Si tu venais à Fleury-Mérogis, Le détenu 143.222, à Fleury-Mérogis

Si tu venais à Fleury-Mérogis, tu ne serais pas directeur de centre pénitentiaire,
même pour libérer les trois-quarts d'entre nous et faire découvrir à l'autre quart
les chemins d'une vie heureuse et passionnante.
Tu ne serais pas surveillant, même pour introduire un souffle d'humanité
et nous rendre le goût de respirer en hommes.
Tu ne serais pas médecin ni même psychologue,
pour guérir nos humeurs et réduire nos complexes.
Tu ne serais pas infirmière, pour nous apporter un peu de tendresse.

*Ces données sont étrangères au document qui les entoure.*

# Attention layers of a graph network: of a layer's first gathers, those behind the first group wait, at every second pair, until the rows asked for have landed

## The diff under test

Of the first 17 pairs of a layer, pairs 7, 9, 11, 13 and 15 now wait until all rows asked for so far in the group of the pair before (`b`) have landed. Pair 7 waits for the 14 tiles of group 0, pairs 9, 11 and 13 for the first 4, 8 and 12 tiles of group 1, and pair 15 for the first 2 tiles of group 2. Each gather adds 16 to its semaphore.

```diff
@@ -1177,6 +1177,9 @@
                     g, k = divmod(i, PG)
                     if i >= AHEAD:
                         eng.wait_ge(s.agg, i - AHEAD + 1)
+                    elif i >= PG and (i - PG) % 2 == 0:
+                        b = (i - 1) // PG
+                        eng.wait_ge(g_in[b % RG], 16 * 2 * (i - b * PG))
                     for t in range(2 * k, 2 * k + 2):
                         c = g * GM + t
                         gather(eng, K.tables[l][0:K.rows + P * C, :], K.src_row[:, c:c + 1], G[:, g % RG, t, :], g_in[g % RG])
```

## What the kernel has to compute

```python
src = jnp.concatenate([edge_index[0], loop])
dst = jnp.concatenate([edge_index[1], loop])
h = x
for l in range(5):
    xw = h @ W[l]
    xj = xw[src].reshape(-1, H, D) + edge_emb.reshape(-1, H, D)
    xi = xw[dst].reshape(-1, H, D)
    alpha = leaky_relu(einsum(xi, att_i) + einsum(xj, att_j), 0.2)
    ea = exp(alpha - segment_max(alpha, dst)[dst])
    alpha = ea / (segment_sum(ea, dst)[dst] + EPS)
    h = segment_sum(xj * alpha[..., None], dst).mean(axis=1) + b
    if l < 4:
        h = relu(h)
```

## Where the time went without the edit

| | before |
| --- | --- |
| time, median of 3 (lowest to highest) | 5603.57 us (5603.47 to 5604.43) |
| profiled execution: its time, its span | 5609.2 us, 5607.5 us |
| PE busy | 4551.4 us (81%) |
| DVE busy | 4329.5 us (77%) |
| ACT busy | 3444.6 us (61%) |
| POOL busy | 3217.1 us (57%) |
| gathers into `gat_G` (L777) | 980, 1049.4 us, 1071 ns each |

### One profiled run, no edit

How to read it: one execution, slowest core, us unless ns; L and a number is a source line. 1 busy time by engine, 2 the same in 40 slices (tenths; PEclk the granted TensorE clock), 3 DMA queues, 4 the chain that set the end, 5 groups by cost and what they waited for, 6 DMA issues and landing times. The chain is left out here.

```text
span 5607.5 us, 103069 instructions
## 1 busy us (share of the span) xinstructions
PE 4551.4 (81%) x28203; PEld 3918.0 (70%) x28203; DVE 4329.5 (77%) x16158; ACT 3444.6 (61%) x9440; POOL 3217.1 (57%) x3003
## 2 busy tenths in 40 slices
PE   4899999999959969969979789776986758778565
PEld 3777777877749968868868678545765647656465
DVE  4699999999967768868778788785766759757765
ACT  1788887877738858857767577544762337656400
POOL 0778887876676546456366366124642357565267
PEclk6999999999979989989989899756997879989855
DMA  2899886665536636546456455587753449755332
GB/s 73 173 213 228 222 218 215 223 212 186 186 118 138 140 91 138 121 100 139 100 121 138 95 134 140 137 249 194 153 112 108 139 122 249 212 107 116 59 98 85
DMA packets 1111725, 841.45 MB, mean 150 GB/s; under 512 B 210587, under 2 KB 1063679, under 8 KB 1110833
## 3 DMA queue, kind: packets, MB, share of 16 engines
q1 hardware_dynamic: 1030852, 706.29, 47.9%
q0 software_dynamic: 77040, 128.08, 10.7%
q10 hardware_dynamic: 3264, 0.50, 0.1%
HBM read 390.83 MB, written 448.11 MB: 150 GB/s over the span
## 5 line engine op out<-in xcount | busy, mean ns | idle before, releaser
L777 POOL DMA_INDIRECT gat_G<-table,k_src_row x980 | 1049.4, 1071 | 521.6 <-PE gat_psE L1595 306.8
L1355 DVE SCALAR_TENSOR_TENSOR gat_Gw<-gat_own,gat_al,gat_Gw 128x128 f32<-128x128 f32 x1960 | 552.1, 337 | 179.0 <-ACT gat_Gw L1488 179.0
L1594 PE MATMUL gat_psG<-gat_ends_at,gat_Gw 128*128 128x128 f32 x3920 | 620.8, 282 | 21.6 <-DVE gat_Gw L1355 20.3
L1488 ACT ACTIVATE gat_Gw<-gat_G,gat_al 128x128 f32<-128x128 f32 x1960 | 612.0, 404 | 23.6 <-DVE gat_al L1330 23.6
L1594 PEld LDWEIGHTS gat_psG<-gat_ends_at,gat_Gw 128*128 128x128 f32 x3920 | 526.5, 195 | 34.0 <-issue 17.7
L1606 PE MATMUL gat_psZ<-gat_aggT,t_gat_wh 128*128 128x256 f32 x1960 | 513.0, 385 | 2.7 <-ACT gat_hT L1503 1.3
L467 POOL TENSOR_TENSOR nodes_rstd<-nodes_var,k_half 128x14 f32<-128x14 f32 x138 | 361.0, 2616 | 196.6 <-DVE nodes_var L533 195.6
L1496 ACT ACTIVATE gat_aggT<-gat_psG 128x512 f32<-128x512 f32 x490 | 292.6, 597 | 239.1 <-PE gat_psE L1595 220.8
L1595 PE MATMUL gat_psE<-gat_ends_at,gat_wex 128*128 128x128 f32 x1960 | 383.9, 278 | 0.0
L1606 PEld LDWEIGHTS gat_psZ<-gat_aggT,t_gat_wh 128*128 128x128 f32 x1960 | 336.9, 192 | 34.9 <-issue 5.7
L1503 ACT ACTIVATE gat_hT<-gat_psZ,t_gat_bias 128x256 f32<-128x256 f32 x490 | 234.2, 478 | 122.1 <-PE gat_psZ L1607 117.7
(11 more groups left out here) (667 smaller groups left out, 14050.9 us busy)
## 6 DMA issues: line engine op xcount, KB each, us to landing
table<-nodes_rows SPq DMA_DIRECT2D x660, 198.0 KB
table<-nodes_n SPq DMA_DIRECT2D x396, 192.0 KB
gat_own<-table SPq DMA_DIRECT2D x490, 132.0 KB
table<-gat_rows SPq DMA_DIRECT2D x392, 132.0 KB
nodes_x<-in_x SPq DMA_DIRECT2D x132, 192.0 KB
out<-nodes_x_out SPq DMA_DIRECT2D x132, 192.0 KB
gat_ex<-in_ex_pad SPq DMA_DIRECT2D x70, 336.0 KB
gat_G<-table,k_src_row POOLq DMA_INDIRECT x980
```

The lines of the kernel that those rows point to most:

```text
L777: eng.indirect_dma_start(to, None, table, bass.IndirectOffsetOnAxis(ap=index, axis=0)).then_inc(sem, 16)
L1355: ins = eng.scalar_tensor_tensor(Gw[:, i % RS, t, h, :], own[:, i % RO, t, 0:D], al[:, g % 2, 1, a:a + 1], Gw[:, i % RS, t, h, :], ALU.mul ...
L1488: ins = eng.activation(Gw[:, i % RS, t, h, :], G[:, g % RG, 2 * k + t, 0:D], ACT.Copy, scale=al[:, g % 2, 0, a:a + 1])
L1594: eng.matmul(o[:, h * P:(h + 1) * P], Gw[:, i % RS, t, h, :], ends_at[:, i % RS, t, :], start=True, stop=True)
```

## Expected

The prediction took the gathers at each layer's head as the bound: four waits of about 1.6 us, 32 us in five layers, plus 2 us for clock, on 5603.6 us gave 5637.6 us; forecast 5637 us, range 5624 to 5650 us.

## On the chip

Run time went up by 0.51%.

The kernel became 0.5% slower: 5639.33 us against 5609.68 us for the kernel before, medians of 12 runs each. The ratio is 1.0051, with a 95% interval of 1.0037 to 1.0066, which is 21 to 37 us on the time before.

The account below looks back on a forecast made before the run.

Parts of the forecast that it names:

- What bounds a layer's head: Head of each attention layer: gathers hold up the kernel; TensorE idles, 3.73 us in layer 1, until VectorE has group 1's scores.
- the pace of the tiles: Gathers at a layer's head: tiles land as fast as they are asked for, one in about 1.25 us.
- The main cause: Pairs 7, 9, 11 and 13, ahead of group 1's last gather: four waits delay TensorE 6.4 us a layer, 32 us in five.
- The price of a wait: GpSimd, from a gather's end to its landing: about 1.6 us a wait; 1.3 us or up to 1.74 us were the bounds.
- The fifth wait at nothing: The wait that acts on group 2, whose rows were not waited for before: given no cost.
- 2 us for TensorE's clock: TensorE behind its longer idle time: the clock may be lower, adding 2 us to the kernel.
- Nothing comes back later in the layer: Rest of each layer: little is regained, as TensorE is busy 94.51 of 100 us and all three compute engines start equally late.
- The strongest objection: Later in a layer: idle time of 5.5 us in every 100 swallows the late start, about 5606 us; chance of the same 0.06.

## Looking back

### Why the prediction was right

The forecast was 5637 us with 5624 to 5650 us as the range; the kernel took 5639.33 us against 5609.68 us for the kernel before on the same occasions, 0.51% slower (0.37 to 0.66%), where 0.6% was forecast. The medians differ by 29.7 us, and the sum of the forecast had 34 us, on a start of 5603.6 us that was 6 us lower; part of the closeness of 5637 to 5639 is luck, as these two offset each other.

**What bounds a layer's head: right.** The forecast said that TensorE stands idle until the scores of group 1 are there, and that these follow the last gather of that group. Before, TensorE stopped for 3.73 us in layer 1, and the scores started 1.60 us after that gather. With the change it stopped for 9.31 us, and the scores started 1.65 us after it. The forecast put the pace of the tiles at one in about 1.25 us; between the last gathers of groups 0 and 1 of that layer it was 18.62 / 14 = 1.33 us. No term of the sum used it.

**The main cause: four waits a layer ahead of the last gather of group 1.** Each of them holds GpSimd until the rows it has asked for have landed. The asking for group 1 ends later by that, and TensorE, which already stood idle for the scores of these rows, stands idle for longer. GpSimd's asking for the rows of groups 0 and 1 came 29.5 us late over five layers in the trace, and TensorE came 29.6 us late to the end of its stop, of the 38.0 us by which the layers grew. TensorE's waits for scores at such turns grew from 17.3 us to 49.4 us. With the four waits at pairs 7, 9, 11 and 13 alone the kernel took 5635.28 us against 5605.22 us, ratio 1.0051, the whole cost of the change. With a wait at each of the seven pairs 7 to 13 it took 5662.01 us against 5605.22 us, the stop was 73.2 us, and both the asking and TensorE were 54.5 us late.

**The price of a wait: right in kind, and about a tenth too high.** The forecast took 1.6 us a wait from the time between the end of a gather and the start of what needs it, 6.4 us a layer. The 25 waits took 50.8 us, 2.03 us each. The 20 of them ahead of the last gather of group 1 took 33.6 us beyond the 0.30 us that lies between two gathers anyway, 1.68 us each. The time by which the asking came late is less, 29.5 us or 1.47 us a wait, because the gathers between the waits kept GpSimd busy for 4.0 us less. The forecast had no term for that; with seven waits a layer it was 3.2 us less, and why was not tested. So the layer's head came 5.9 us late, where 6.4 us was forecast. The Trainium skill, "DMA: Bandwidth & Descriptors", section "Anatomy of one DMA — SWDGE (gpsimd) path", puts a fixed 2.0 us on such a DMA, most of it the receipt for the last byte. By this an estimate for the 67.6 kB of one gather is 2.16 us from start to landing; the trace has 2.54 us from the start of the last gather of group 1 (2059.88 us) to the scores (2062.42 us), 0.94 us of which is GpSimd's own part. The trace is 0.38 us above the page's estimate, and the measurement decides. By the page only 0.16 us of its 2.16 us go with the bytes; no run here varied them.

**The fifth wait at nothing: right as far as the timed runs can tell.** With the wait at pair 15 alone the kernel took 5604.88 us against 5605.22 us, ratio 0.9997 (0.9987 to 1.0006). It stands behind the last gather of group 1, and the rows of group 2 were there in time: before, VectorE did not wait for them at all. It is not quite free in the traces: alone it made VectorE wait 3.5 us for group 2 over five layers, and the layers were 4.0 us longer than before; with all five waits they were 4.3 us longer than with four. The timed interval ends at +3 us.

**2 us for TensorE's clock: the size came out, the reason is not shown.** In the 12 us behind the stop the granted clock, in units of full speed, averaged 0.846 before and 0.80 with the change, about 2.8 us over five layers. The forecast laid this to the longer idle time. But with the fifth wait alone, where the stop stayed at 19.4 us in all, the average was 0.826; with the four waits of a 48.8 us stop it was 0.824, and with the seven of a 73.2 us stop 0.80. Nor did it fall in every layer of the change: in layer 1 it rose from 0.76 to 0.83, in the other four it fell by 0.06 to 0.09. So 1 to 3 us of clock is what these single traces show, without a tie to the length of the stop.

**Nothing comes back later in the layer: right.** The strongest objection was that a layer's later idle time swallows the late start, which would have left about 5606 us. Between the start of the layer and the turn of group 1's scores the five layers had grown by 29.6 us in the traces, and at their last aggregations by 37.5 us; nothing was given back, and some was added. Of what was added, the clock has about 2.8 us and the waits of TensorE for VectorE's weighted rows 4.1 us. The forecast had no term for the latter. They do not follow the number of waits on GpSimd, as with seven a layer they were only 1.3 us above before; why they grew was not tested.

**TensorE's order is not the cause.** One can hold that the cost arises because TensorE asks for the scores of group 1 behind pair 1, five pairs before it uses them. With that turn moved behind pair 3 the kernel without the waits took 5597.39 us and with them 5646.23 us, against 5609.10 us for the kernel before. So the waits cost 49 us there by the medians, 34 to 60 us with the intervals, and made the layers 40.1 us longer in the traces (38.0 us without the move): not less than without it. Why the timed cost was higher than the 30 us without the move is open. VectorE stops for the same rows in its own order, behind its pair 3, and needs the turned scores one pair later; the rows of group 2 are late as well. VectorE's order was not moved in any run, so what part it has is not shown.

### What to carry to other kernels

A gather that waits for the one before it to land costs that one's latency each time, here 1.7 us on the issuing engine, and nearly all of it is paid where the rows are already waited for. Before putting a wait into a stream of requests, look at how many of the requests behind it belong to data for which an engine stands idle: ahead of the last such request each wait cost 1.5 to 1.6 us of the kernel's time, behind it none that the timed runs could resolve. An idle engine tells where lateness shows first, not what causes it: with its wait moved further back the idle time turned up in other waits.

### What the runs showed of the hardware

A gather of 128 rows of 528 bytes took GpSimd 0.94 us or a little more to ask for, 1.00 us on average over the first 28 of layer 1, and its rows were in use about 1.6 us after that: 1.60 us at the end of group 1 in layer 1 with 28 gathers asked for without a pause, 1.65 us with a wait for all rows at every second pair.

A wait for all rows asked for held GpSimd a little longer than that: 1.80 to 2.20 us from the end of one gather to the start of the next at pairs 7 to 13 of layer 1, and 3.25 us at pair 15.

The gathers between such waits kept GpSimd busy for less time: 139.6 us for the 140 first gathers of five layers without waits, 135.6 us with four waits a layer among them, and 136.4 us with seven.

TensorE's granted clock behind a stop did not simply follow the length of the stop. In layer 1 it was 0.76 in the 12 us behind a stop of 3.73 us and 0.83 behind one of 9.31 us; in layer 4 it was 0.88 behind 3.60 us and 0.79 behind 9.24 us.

Tu ne serais pas éducateur, pour débrouiller nos affaires,
accompagner nos démarches ou dissoudre nos urgences.
Tu ne serais pas assistante sociale,
pour prendre en compte nos situations familiales et faire renaître en nous l'époux, le père.
Tu ne serais pas visiteur, quelques heures par semaine,
pour mettre fin à la solitude des plus délaissés ou poser les jalons de notre retour à la liberté.
Tu ne serais pas aumônier, pour écouter longuement nos confidences,
nous rappeler ton message et faire surgir de vivantes célébrations.
Non, tu serais le détenu n° 129.333,
partageant avec tous la longueur des journées, attendant comme tous qu'on s'occupe de toi,
subissant parmi tous la déconsidération commune,
connaissant les rapports, les prétoires, le mitard, les fouilles.
Solidaire de ceux qui vivraient avec toi, tu dirais ce que tu as à dire,
tu ferais ce que tu as à faire, tu vivrais ce que tu as à vivre,
et tu ferais ta peine jusqu'au bout, aussi mal ressenti par tes copains que par tes gardiens.
Mais ...
ton innocence serait ensuite reconnue et ton nom découvert.
Vers toi, chacun de nous tournerait le regard, reconnaissant en toi l'image enfouie au fond de lui.